RECORDS FOR THE TASK:
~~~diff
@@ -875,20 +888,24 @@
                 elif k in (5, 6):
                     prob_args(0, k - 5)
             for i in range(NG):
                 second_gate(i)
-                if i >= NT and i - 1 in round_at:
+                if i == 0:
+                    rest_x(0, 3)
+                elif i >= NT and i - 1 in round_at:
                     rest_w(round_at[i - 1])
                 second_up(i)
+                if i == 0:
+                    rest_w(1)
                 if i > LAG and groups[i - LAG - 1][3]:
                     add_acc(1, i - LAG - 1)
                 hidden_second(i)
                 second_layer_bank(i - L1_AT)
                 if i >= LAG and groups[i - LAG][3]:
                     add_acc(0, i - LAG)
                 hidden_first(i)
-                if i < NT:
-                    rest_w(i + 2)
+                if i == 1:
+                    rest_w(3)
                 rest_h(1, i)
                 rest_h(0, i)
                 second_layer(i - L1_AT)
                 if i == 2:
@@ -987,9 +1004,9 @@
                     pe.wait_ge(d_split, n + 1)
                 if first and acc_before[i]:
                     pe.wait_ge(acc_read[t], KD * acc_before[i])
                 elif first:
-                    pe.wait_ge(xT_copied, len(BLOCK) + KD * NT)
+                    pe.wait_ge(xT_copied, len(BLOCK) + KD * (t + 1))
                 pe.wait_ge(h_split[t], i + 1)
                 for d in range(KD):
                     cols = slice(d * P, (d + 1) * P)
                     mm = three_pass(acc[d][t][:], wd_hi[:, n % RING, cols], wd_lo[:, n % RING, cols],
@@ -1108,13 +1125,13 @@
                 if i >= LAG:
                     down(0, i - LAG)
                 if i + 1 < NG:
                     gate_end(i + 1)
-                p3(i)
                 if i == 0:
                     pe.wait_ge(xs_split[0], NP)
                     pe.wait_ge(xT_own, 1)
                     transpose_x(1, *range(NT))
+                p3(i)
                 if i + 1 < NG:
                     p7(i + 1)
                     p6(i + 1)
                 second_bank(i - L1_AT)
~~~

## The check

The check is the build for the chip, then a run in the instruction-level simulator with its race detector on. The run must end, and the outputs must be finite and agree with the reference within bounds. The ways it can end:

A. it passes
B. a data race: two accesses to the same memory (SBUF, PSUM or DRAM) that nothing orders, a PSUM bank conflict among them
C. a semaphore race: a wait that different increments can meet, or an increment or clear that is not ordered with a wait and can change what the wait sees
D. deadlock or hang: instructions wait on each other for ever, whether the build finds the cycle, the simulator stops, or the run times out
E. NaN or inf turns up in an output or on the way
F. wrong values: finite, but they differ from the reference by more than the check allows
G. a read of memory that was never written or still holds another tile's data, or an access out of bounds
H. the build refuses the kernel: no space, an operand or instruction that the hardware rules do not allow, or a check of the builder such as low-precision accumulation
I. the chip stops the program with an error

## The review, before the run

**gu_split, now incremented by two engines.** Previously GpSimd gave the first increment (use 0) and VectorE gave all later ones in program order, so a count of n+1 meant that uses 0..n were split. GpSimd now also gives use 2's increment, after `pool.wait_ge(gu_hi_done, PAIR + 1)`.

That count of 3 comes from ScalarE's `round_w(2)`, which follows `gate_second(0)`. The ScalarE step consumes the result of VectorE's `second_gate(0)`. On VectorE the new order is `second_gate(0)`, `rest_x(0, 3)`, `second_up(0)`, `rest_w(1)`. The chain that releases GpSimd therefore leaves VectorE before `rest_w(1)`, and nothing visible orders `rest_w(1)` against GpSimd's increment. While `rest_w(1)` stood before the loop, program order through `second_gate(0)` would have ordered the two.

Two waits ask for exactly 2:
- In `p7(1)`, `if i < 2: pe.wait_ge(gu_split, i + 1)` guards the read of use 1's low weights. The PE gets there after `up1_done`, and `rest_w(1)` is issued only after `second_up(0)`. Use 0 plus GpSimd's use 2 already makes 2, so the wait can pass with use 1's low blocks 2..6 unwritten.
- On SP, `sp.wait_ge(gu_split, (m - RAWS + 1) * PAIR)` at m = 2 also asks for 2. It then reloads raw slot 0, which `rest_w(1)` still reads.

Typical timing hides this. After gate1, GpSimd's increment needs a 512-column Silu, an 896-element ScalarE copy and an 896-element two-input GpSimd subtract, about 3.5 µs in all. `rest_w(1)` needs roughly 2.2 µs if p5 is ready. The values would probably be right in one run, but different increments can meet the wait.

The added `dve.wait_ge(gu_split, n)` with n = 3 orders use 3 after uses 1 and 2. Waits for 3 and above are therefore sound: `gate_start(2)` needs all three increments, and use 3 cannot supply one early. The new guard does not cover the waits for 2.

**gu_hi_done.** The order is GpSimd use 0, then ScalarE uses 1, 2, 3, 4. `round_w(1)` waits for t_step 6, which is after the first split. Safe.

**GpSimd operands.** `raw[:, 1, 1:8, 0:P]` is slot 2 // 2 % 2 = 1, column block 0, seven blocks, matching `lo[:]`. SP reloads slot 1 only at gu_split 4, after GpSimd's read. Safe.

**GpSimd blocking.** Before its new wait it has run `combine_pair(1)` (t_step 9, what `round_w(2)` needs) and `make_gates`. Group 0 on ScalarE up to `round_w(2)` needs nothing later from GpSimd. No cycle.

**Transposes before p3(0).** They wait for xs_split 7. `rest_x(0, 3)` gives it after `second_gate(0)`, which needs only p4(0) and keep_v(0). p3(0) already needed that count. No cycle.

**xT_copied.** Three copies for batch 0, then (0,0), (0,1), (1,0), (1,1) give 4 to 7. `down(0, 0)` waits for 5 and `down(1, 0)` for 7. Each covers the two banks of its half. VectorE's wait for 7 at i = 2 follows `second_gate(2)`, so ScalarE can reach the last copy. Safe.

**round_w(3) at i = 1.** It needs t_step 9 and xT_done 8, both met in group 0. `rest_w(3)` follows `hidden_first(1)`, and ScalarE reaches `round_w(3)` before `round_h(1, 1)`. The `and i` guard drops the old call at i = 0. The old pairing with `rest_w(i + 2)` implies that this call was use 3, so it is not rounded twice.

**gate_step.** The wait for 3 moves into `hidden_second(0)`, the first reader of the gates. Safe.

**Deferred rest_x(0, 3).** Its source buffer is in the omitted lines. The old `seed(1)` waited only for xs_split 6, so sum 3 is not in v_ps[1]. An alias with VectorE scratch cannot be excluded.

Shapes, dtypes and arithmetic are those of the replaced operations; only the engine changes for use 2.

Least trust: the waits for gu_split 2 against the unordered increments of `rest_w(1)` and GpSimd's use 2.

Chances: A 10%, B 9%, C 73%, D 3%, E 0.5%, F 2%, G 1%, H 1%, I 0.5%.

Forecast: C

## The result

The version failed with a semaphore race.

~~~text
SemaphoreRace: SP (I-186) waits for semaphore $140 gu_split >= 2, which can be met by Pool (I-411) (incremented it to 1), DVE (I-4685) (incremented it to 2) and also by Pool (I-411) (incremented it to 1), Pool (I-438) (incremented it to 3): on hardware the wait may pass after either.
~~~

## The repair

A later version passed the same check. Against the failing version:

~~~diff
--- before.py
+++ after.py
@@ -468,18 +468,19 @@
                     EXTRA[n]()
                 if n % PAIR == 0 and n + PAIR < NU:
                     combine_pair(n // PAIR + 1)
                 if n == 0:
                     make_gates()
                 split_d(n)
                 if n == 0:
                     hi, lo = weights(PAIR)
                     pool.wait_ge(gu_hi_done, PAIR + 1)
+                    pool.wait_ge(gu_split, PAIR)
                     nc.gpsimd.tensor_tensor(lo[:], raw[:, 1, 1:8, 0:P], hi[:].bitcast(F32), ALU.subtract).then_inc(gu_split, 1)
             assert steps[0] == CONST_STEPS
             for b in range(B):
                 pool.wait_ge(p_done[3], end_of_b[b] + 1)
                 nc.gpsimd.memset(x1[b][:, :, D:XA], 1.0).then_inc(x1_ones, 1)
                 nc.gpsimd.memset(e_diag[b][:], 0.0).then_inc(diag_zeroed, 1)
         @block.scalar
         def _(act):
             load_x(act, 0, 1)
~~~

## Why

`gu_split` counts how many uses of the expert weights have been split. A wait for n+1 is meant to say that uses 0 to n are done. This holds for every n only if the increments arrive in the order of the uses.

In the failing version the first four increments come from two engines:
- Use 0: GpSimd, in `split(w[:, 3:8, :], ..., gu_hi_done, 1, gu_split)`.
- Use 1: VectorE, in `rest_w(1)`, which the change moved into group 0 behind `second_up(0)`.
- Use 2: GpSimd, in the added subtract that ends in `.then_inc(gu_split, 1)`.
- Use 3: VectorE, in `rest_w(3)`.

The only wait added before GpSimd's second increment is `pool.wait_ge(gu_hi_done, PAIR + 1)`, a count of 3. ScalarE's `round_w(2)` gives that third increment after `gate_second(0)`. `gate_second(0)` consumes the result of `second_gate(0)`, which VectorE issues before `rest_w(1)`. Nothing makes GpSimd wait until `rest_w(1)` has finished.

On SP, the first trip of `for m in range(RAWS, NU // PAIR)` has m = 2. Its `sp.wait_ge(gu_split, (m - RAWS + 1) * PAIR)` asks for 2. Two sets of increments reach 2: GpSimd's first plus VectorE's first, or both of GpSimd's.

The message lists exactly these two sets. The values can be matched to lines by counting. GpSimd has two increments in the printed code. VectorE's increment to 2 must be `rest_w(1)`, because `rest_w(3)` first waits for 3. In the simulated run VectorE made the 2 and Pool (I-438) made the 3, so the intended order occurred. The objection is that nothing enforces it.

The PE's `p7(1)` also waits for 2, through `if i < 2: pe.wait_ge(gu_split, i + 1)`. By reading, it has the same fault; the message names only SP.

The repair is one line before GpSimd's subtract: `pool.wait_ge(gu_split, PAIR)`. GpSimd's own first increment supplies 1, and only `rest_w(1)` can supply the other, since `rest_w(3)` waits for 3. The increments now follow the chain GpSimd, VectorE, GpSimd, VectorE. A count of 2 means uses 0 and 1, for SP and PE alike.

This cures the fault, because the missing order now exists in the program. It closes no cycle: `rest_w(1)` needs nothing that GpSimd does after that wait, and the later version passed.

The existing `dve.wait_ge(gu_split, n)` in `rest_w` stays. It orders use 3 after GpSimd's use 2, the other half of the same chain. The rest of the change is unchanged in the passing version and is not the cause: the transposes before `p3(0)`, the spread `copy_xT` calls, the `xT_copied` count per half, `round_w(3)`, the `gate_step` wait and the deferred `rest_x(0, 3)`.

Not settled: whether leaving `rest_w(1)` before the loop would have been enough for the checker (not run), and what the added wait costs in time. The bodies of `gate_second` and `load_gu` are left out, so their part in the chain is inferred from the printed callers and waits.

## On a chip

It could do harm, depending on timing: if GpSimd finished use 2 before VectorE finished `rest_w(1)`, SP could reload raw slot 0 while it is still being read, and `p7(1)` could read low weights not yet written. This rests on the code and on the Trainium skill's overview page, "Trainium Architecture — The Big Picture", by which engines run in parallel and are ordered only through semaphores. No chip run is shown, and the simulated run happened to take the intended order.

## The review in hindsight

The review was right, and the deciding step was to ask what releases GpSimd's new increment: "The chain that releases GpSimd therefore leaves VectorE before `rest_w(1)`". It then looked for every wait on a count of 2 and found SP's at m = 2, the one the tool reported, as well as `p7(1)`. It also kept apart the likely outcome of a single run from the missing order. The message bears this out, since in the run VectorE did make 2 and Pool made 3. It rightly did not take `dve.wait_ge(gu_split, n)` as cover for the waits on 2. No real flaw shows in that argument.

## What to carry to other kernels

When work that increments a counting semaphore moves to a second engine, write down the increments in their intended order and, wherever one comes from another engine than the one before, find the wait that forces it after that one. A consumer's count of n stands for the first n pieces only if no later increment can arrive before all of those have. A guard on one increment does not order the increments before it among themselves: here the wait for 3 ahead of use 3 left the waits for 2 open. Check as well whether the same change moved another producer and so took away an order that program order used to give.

WORK REQUEST: Please go through the data above and copy every line that has the word "passed".

ANSWER AREA:
A later version passed the same check. Against the failing version:
This cures the fault, because the missing order now exists in the program. It closes no cycle: `rest_w(1)` needs nothing that GpSimd does after that wait, and the later version passed.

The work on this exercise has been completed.